Nieuwe gemeentelijke monitor sociaal domein van CBS
Gemeenten kunnen nu beter hun beleid onder de Wet maatschappelijke ondersteuning (Wmo) baseren op verbeterde cijfers. De nieuwe Gemeentelijke Monitor Sociaal Domein (GMSD) van het CBS heeft een betere verwerkingsmethode waardoor gemeenten nu makkelijker kunnen vergelijken met soortgelijke gemeenten, zegt projectleider Imke Zoetelief.
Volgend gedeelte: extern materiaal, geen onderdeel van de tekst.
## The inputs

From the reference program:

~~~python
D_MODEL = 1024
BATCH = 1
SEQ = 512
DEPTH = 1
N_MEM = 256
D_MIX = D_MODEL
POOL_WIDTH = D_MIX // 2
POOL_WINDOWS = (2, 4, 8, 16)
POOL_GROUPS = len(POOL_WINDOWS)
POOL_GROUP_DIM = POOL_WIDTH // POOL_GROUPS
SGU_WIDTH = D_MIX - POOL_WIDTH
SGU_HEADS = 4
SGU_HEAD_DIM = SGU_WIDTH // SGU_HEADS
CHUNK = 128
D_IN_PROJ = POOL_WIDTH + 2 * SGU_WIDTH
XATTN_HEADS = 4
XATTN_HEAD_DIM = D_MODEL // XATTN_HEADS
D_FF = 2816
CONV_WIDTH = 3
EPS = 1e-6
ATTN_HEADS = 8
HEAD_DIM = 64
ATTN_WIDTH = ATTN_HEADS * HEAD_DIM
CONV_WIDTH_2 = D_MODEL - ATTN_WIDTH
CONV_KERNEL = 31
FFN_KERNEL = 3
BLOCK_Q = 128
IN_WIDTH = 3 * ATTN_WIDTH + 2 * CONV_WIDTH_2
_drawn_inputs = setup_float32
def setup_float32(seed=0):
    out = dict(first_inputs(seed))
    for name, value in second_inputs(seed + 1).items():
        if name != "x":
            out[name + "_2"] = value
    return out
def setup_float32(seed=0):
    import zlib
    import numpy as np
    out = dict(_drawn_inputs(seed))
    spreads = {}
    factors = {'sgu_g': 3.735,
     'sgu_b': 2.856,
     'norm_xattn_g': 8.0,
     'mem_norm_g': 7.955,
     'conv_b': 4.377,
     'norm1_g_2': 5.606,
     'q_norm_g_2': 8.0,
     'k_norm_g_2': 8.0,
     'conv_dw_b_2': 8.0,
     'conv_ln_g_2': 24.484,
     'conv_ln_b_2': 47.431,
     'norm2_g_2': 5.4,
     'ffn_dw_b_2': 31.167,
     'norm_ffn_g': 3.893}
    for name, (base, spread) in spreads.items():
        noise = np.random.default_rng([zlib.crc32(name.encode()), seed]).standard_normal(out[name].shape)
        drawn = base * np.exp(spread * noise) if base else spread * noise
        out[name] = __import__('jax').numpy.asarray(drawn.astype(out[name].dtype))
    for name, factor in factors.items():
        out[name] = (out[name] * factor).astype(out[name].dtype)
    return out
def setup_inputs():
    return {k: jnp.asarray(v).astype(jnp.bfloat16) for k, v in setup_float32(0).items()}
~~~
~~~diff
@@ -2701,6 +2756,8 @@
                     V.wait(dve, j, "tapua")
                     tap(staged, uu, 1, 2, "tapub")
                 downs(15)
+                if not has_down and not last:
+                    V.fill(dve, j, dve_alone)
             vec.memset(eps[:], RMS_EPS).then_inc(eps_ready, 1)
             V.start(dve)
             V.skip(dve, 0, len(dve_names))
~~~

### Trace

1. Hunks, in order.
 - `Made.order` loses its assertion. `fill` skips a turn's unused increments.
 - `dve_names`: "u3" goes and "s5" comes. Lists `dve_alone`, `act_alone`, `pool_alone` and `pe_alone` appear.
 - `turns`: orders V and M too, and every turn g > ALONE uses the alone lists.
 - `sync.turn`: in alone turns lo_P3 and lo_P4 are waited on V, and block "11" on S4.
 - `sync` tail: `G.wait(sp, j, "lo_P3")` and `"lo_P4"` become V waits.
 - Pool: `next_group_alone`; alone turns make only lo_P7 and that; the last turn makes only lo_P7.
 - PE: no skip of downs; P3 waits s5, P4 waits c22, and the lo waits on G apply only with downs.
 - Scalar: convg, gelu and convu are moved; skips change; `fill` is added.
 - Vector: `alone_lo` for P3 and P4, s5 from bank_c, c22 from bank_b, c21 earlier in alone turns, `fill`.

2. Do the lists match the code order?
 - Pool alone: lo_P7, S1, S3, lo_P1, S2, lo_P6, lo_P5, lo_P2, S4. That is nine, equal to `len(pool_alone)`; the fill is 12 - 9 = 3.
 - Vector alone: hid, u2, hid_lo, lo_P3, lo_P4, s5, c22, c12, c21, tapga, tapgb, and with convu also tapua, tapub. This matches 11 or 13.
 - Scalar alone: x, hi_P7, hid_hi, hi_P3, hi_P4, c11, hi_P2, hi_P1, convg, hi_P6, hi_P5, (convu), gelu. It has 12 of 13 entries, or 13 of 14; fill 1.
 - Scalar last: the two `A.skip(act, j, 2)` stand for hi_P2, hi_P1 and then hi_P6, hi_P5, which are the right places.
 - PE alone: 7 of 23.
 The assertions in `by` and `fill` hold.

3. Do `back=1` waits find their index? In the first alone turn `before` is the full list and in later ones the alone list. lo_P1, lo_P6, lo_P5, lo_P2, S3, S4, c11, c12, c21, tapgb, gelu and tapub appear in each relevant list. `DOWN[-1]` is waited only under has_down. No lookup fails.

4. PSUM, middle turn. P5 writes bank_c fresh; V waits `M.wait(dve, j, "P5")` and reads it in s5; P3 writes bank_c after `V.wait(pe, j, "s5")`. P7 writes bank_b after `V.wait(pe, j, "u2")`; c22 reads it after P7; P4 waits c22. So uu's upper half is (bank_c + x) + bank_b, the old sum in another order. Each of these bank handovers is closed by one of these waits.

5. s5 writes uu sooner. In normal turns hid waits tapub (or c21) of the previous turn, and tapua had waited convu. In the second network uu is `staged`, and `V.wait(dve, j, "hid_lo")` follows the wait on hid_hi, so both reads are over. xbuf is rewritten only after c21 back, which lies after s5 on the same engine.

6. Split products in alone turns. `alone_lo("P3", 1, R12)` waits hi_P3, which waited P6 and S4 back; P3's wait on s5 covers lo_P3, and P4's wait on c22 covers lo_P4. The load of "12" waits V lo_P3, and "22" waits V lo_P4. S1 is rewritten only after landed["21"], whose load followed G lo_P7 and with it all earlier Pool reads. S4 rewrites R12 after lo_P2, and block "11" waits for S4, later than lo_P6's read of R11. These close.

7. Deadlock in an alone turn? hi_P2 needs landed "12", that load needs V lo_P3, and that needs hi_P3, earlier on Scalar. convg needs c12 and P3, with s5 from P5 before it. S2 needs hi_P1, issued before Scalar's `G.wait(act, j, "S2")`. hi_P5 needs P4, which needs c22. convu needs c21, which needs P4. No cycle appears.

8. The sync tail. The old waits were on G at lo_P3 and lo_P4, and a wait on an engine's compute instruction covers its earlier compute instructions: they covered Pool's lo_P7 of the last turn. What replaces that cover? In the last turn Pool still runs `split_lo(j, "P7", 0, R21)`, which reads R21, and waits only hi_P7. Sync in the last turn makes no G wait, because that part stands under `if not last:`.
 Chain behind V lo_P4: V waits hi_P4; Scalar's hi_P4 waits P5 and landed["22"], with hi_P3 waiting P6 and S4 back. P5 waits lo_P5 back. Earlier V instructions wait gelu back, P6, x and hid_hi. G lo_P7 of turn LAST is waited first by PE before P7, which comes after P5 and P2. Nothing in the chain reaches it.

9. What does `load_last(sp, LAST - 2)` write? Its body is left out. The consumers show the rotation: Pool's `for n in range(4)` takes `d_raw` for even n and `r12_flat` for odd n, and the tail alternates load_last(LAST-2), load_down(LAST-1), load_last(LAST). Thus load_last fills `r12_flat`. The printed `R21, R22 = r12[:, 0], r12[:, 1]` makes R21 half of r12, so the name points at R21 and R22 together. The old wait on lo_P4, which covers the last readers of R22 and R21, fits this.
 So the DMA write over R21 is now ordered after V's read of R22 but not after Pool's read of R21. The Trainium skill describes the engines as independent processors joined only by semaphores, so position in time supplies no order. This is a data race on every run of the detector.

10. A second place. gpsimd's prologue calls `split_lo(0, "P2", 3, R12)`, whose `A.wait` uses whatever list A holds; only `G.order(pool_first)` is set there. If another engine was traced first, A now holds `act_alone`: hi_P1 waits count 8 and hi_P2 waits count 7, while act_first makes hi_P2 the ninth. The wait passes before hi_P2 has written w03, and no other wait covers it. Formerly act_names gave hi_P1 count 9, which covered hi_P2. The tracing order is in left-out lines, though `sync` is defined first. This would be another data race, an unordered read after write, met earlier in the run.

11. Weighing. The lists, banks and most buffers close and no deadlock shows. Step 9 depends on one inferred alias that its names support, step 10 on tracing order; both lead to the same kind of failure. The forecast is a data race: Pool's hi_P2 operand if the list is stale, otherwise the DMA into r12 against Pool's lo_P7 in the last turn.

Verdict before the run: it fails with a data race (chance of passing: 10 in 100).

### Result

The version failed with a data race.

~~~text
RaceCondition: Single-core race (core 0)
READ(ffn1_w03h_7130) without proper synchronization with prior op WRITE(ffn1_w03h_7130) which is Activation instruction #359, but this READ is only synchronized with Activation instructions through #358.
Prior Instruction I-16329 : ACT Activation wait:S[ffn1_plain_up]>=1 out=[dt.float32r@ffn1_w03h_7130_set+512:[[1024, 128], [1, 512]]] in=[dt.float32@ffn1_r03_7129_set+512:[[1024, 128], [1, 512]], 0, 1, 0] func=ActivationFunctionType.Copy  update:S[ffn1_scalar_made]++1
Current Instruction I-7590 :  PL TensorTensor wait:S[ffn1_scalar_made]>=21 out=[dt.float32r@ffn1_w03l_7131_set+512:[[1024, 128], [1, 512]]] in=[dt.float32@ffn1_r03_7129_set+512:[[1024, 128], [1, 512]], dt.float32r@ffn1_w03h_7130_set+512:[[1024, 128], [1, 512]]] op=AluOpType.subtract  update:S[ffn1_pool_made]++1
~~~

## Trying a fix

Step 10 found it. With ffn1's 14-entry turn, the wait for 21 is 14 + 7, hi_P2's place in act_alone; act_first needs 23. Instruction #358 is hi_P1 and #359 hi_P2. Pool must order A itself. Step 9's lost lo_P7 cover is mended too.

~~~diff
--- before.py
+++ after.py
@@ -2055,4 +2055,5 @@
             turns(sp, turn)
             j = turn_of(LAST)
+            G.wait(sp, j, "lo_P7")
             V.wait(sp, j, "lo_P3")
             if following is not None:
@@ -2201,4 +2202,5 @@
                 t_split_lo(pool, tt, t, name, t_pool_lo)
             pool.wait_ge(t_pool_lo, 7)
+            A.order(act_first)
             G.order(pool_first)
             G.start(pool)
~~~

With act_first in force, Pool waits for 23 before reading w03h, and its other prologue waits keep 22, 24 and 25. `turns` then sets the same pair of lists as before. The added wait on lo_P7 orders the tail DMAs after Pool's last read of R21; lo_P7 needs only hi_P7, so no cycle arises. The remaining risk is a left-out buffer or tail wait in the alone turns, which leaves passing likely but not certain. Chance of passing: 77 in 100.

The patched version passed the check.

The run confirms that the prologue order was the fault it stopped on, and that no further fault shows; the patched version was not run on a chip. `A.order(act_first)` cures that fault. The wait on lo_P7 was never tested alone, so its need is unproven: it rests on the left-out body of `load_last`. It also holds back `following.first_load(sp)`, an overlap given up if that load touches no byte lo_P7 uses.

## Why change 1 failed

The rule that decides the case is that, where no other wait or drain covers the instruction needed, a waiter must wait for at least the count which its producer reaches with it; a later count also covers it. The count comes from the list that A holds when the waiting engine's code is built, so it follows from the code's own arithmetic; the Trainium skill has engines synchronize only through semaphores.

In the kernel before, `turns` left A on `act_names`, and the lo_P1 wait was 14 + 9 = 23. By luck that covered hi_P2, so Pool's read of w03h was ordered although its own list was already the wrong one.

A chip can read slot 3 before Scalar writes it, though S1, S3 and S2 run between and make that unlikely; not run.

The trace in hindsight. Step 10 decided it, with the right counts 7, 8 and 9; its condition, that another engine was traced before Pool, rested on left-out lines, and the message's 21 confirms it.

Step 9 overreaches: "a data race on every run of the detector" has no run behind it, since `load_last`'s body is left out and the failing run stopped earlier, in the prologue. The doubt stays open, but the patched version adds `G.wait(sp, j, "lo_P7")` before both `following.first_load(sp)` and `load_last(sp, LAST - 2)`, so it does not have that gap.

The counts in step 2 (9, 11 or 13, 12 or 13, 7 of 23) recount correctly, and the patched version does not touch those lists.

Ondersteuning van inwoners
De GMSD bestaat sinds de invoering van de Wmo in 2015, toen gemeenten verantwoordelijk werden voor de maatschappelijke ondersteuning. Het ministerie van VWS en de Vereniging van Nederlandse Gemeenten (VNG) hebben het CBS gevraagd om deze monitor elk halfjaar bij te werken. Door de nieuwe monitor kunnen gemeenten zien hoeveel en welke ondersteuning zij bieden. De gegevens zijn nu aangevuld tot de eerste zes maanden van 2024.
Compliment voor gemeenten
Deze keer hebben meer gemeenten dan ooit meegedaan: 336 van de 342. Zoetelief noemt dit een compliment voor zowel de gemeenten als de VNG, die hen stimuleert om deel te nemen. Door de nieuwe verwerking zijn de gegevens betrouwbaarder. Het doel is gemeenten beter inzicht te geven in hoe de Wmo werkt in hun omgeving.
Consistente tijdreeks
Zoetelief legt uit dat nu voor de verschillende jaren dezelfde maatstaven worden gebruikt. Eerdere verbeteringen maakten de cijfers minder goed vergelijkbaar, maar nu is de methode met terugwerkende kracht aangepast. Hierdoor krijgen gemeenten een consistent beeld van 2017 tot en met de eerste helft van 2024.
Maatwerkvoorziening
Een belangrijk voorbeeld betreft de cliëntgegevens. Voorheen werden ook onbekende nummers geteld, zoals die van cliënten waarvan de gemeente het burgerservicenummer niet heeft. Dankzij de verbeteringen worden deze nu niet meer geteld, wat zorgt voor een nauwkeuriger beeld. Ook zijn overleden cliënten niet meer in de data opgenomen.
Dubbeltellingen herkennen
Met de nieuwe technologie kan het CBS makkelijker dubbele tellingen in de gegevens herkennen, waardoor er nu een beter beeld is van het aantal maatwerkvoorzieningen per cliënt. Deze aanpassing geeft een nog nauwkeuriger overzicht van de situatie zoals die werkelijk is.
Leren van elkaar
Brenda de Zeeuw van de VNG benadrukt het belang van leren van elkaar. Gemeenten kunnen elkaars cijfers bekijken en vergelijken. Dit helpt gemeenteraadsleden om beter te begrijpen hoe het gaat met de uitvoering van de Wmo. Het ministerie van VWS wil ook de voortgang monitoren.
Kwalitatief beter
De VNG vindt het belangrijk dat de cijfers nu van hoge kwaliteit zijn. De Zeeuw zegt dat sommige eerdere cijfers opnieuw zijn berekend en dat dit kleine verschillen kan opleveren per gemeente en jaar. Gemeenten worden geïnformeerd over deze updates zodat ze indien nodig hun beleidsdocumenten kunnen aanpassen. Het is belangrijk dat ze weten dat ze niet op basis van foutieve cijfers hebben gewerkt, maar dat de data nu betrouwbaarder zijn.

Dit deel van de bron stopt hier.